Making every bite count

19 February 2008

The sweet spot

Sugar is no friend of mine. Empty calories, those white crystals get the cold shoulder in my kitchen. Stevia, maple syrup, honey, even fruit juices are good stand-ins with a bit more nutritional value. Sugar goes against the "making every bite count" philosophy. That said, I know that sometimes I have to swallow my pride and make nice with the sweet stuff, especially in baked goods.
This weekend I picked up my new baking bible, "The Joy of Vegan Baking," at Park + Vine. I'm in love. I'm not vegan, and I probably never will be, but I enjoy vegan baking. Giving baked goods that harm the health of your loved ones brings bad karma, à mon avis.

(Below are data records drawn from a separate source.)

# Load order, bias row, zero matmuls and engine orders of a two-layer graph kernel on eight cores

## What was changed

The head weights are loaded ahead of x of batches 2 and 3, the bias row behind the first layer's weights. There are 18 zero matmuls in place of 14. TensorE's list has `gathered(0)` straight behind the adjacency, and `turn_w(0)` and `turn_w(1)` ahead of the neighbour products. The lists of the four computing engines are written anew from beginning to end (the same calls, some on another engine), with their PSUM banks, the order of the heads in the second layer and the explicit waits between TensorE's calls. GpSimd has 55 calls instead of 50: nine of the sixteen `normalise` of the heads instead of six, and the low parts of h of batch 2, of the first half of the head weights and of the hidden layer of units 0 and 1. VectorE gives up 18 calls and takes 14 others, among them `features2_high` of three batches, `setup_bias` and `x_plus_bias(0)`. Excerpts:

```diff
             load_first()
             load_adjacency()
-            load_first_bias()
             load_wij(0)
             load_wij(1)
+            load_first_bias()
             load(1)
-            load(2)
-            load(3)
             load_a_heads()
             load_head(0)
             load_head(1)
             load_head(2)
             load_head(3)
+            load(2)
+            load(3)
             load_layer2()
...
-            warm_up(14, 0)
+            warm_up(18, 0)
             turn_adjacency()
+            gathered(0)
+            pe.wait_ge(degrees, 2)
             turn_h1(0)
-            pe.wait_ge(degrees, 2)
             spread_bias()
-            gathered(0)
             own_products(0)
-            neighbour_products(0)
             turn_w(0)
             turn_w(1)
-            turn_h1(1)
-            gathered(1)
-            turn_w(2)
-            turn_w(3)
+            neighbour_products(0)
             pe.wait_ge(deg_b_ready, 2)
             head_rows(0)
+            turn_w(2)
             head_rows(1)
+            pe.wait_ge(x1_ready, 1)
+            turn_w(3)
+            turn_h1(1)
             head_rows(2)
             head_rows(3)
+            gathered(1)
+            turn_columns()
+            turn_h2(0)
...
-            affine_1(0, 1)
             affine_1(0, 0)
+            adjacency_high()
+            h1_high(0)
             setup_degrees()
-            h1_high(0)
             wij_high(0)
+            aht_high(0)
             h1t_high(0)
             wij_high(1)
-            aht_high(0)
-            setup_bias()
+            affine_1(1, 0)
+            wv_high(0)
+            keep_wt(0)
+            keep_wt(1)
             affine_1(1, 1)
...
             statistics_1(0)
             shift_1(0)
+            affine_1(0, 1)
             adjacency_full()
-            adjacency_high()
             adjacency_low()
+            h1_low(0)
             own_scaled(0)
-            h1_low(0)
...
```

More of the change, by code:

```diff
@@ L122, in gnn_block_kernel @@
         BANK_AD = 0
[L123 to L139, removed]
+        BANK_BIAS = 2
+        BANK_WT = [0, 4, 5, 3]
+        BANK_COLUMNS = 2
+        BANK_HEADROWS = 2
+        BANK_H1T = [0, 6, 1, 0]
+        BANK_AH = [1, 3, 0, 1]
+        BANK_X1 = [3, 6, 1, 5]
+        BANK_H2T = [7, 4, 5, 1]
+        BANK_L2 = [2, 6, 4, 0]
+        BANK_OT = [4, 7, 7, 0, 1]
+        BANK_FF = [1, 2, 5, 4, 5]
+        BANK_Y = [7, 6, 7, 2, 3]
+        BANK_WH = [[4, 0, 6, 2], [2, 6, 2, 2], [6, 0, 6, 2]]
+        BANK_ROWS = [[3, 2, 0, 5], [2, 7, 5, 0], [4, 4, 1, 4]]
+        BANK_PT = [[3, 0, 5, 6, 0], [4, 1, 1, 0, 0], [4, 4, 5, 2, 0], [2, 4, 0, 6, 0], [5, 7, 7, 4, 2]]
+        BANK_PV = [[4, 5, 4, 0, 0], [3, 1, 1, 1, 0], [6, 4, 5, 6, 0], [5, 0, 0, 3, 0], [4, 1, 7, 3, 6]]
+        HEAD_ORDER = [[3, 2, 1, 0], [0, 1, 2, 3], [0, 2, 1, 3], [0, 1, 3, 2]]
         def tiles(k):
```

I have already tried out the carrot cake recipe and delivered a mini version to my friend Dan. Instead of eggs, this recipe calls for flaxseeds and water. When whipped with a hand blender or in a food processor, the flax breaks down, turns light and becomes a thick, foamy cream similar to a nut butter. Instead of butter, the recipe used canola oil (I used olive oil because that was all I had).

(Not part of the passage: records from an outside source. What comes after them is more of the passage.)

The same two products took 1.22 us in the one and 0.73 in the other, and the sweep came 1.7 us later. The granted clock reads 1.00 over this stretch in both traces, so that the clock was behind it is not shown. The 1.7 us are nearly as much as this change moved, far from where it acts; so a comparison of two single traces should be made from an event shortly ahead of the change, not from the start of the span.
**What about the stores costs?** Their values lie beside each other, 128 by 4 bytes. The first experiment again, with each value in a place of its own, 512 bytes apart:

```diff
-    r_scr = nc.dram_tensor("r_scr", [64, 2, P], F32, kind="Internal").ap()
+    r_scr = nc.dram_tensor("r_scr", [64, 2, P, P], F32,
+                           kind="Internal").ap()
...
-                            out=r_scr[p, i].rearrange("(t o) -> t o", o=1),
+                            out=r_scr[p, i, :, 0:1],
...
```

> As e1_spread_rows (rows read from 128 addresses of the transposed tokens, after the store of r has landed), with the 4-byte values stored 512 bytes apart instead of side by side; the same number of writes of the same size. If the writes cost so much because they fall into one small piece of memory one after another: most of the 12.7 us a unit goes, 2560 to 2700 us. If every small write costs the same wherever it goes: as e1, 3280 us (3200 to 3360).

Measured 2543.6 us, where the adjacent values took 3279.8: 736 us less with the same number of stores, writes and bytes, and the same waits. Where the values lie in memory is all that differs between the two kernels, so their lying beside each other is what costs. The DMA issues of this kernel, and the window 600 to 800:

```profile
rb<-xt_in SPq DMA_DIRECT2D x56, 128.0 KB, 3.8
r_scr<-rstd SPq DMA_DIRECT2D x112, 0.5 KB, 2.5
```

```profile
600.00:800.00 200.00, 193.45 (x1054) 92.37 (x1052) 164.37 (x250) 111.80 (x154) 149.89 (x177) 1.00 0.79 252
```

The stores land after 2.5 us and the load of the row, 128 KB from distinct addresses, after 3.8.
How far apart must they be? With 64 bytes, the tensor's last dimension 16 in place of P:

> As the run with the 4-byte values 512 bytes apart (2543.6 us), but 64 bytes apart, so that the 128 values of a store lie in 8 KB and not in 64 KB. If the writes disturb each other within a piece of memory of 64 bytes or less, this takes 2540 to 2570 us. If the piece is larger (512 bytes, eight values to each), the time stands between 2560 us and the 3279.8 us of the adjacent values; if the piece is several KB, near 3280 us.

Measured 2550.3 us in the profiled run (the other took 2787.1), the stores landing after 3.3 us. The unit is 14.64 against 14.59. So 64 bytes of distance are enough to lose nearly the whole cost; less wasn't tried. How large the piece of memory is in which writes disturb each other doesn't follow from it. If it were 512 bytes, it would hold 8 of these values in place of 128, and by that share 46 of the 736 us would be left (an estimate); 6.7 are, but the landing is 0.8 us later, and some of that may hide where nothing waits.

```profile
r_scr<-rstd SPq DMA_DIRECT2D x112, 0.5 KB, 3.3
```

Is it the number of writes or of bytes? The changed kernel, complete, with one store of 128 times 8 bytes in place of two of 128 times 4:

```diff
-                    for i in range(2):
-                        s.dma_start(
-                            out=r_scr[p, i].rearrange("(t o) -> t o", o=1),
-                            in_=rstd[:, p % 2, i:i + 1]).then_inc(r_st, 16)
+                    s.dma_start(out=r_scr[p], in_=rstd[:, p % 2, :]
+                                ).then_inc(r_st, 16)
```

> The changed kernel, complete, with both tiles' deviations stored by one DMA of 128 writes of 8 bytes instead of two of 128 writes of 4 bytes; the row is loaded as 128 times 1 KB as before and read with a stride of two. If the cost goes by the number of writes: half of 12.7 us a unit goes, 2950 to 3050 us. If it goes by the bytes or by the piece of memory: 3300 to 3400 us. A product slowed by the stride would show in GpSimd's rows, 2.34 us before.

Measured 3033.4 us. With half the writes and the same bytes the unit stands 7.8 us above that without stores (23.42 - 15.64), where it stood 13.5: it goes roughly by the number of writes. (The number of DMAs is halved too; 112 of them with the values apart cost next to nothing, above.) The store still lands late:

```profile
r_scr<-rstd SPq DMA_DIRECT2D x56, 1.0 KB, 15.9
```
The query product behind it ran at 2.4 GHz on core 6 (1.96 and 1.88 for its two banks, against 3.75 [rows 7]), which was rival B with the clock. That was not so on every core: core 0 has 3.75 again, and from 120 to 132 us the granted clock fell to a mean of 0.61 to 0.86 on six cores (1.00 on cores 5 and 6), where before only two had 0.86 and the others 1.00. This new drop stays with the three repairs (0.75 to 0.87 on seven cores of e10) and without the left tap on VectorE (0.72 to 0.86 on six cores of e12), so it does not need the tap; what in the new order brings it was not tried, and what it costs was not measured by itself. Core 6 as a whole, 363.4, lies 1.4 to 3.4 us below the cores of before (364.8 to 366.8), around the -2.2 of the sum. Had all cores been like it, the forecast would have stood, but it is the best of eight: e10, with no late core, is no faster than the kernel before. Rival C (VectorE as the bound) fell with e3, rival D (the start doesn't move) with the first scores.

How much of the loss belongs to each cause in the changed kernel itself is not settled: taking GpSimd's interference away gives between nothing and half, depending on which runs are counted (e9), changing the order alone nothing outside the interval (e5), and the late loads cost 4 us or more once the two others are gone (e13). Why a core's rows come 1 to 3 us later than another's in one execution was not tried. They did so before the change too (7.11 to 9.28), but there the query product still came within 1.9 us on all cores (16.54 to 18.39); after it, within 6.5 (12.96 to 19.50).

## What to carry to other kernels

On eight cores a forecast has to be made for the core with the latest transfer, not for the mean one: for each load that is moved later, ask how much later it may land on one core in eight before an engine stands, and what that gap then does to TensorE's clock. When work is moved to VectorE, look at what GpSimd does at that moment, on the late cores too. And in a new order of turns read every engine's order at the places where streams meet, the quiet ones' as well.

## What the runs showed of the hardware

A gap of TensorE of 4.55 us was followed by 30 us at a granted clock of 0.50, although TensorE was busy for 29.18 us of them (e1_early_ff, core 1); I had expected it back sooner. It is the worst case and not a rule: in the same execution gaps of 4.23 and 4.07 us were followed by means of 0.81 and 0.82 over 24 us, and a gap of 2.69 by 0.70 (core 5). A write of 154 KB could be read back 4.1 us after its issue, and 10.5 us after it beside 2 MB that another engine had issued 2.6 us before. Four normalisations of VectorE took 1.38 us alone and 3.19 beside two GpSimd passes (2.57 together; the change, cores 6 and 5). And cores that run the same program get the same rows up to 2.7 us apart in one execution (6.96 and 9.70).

But the sugar. Oh, the sugar. During my recent trip to the natural foods store in my mom's hometown, I bought what I later realized was evaporated cane juice. The grains are similar in size to plain old granulated sugar, but the color is slightly darker.
Sugar, I recently discovered, is not vegan. Cane sugar is processed using charcoal, which usually is from an animal source, bone char. According to VegSource.com, the use of bone char in refining sugar is a touchy subject. The bone char is so far removed from animal matter that it can be called kosher pareve, which means it neither contains meat nor milk. However, vegans disagree.

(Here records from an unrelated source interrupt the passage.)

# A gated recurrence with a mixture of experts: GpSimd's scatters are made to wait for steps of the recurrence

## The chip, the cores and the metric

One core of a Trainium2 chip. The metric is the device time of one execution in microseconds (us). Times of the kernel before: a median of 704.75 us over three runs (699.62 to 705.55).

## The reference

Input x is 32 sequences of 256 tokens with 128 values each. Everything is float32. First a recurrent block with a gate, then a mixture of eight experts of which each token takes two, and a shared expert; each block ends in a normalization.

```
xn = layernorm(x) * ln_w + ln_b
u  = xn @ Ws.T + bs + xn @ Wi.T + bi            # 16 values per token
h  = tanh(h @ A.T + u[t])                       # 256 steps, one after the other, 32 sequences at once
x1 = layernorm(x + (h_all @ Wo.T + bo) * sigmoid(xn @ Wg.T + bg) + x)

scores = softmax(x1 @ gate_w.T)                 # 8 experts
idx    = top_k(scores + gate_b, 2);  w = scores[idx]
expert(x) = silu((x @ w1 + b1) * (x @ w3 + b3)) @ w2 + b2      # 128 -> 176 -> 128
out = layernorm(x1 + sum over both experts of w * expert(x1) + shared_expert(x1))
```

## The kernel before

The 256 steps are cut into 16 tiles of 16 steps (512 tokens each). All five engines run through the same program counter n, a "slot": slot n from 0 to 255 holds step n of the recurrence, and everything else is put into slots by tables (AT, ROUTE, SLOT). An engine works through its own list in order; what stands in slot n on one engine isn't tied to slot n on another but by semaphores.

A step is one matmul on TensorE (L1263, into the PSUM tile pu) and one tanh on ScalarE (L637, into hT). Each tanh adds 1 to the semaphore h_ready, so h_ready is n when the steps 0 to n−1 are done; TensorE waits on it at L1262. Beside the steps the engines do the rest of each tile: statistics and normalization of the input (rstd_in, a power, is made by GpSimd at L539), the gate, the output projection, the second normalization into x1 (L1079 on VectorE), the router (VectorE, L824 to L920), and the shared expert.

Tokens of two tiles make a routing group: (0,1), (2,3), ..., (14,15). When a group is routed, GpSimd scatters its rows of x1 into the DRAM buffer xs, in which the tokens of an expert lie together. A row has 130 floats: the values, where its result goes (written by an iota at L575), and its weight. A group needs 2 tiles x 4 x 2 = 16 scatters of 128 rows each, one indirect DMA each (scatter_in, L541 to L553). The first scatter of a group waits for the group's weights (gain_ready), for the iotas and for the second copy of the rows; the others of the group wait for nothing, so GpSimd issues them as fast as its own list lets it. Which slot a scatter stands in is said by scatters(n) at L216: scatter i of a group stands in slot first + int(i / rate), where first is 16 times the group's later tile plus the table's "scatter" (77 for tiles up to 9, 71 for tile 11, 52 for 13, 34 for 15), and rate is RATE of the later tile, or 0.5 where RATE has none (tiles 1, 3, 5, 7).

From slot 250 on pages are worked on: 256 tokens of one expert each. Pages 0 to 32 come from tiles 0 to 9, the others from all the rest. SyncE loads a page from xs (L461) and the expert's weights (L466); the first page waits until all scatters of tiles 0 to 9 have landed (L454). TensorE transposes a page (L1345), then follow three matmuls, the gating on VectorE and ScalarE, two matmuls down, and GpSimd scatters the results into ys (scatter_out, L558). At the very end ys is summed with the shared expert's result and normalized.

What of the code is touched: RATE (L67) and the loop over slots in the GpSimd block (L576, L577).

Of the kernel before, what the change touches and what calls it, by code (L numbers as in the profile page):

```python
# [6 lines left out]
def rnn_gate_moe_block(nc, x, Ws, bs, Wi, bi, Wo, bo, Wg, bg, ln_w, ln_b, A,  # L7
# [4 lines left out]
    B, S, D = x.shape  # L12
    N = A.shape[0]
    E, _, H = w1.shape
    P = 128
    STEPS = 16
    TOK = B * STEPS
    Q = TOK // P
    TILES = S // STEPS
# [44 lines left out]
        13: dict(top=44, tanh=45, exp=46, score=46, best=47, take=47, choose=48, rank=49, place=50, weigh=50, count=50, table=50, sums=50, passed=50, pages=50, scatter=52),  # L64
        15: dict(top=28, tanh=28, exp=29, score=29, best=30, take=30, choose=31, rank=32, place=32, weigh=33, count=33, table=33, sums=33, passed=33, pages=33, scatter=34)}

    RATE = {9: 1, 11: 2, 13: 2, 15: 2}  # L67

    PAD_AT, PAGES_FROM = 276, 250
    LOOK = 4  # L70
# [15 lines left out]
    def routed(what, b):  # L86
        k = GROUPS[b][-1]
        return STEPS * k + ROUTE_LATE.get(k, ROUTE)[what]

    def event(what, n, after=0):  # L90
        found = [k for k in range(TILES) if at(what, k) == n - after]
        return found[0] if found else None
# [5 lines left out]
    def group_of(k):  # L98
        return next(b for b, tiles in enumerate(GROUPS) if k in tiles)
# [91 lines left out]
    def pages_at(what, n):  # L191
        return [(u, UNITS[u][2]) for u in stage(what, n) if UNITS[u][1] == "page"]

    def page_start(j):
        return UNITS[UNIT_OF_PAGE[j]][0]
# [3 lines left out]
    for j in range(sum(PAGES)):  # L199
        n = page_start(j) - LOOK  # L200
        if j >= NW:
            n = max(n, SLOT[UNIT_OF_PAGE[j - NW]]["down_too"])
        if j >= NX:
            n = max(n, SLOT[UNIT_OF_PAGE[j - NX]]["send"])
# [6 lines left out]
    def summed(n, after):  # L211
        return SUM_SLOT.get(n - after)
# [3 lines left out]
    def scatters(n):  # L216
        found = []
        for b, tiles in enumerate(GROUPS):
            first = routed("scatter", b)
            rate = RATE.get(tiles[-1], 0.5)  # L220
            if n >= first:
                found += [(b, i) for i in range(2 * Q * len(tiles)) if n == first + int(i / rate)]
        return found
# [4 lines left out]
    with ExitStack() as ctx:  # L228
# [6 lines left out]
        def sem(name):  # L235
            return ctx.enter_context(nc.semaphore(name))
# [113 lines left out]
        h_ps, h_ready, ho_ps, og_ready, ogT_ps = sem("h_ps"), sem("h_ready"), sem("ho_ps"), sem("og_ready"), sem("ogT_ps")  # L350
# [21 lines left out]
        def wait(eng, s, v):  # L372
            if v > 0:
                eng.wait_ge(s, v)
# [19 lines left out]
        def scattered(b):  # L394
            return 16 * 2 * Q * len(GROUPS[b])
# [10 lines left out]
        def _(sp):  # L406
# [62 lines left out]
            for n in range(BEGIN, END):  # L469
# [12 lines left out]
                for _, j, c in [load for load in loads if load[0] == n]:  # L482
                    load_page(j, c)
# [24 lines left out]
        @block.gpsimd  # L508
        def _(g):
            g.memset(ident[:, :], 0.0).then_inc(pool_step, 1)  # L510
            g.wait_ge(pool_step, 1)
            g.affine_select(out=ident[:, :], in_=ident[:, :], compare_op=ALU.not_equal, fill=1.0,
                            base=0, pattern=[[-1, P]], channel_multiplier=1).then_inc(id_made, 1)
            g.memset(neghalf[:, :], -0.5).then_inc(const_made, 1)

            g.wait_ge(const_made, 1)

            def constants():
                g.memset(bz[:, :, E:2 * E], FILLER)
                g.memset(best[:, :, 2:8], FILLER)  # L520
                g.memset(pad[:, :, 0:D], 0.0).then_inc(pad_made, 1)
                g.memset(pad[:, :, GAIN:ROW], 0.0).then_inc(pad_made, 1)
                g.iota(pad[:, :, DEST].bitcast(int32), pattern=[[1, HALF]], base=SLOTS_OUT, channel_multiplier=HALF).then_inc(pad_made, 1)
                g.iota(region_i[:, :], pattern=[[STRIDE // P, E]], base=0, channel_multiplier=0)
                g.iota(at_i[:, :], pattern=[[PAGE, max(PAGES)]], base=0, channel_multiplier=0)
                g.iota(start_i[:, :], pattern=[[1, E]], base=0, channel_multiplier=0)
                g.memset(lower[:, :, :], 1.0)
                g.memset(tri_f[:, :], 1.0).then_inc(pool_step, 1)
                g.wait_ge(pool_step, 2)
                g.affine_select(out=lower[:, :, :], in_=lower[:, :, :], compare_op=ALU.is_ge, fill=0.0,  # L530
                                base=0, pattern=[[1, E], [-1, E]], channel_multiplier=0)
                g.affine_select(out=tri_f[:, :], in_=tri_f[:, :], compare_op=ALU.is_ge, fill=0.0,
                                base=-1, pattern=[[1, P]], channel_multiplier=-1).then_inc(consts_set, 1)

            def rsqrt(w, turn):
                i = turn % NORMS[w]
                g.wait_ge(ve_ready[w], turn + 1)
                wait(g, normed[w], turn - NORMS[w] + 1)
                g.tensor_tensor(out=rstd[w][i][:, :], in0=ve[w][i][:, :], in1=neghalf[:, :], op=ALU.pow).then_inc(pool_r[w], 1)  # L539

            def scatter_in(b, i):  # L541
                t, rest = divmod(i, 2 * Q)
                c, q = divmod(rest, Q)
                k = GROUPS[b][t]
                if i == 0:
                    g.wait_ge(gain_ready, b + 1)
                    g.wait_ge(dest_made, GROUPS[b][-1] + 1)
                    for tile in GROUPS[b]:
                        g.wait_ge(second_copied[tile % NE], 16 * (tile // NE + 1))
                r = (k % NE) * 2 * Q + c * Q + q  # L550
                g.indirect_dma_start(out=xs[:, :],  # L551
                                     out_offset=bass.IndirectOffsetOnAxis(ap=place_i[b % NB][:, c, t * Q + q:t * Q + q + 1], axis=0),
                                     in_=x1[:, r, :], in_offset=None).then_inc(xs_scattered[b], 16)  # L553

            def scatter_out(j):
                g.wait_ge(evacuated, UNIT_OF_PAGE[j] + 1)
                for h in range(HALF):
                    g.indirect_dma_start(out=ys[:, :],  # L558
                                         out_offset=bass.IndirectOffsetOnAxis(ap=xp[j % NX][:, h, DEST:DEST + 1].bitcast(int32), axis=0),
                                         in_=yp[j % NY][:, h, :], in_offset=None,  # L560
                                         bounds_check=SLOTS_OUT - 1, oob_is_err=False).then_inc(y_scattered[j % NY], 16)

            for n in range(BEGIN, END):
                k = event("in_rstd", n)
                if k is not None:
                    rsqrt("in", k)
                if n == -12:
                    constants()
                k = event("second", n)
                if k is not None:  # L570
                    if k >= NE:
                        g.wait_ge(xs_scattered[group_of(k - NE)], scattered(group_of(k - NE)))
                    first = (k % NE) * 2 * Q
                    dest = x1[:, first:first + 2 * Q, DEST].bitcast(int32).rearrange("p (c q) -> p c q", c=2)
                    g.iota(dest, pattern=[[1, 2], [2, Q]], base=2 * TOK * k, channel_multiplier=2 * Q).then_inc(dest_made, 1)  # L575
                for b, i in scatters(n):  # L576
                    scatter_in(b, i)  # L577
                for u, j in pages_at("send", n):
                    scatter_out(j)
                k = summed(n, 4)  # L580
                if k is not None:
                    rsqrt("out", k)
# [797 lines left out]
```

For me, the matter of refinement is what bothers me. Why not just leave the sugar in as pure a state as possible?
A decade ago, wandering down the sugar aisle of a traditional grocery store would have yielded few choices: light and brown sugar, white sugar, powdered sugar, and sugar substitutes.
Today, those sugars have plenty of company: Turbinado, sucanat, Splenda, evaporated cane juice, raw sugar...
What are those sugars and how do they "work"?
Granulated sugar is the stuff in five-pound bags. White, sweet, grainy. It comes from either sugarcane or sugar beets. The white color comes from treatment wih phosphoric acid, then filtration through charcoal (this is where the bone char is used).
Brown sugar is either a processed white sugar with molasses added or partially unrefined sugar that still has molasses attached.
Powdered or confectioners sugar is simply granulated sugar ground to a fine consistency, with constarch or another anticaking substance added.
Artificial sweeteners never have a place in my kitchen, and they shouldn't have one in yours. Therefore, I'm ignoring their existance. Use real sugar or go without.
Turbinado is a kind of raw sugar (those "Sugar in the Raw" packets are turbinado). It's a kind of sugar cane extract, with little molasses and a light golden color. It is made by steaming raw sugar.
Sucanat, or Sugar cane natural, is unrefined cane sugar. It is evaporated cane juice. Sucanat is the best choice; it has the least amount of sucrose.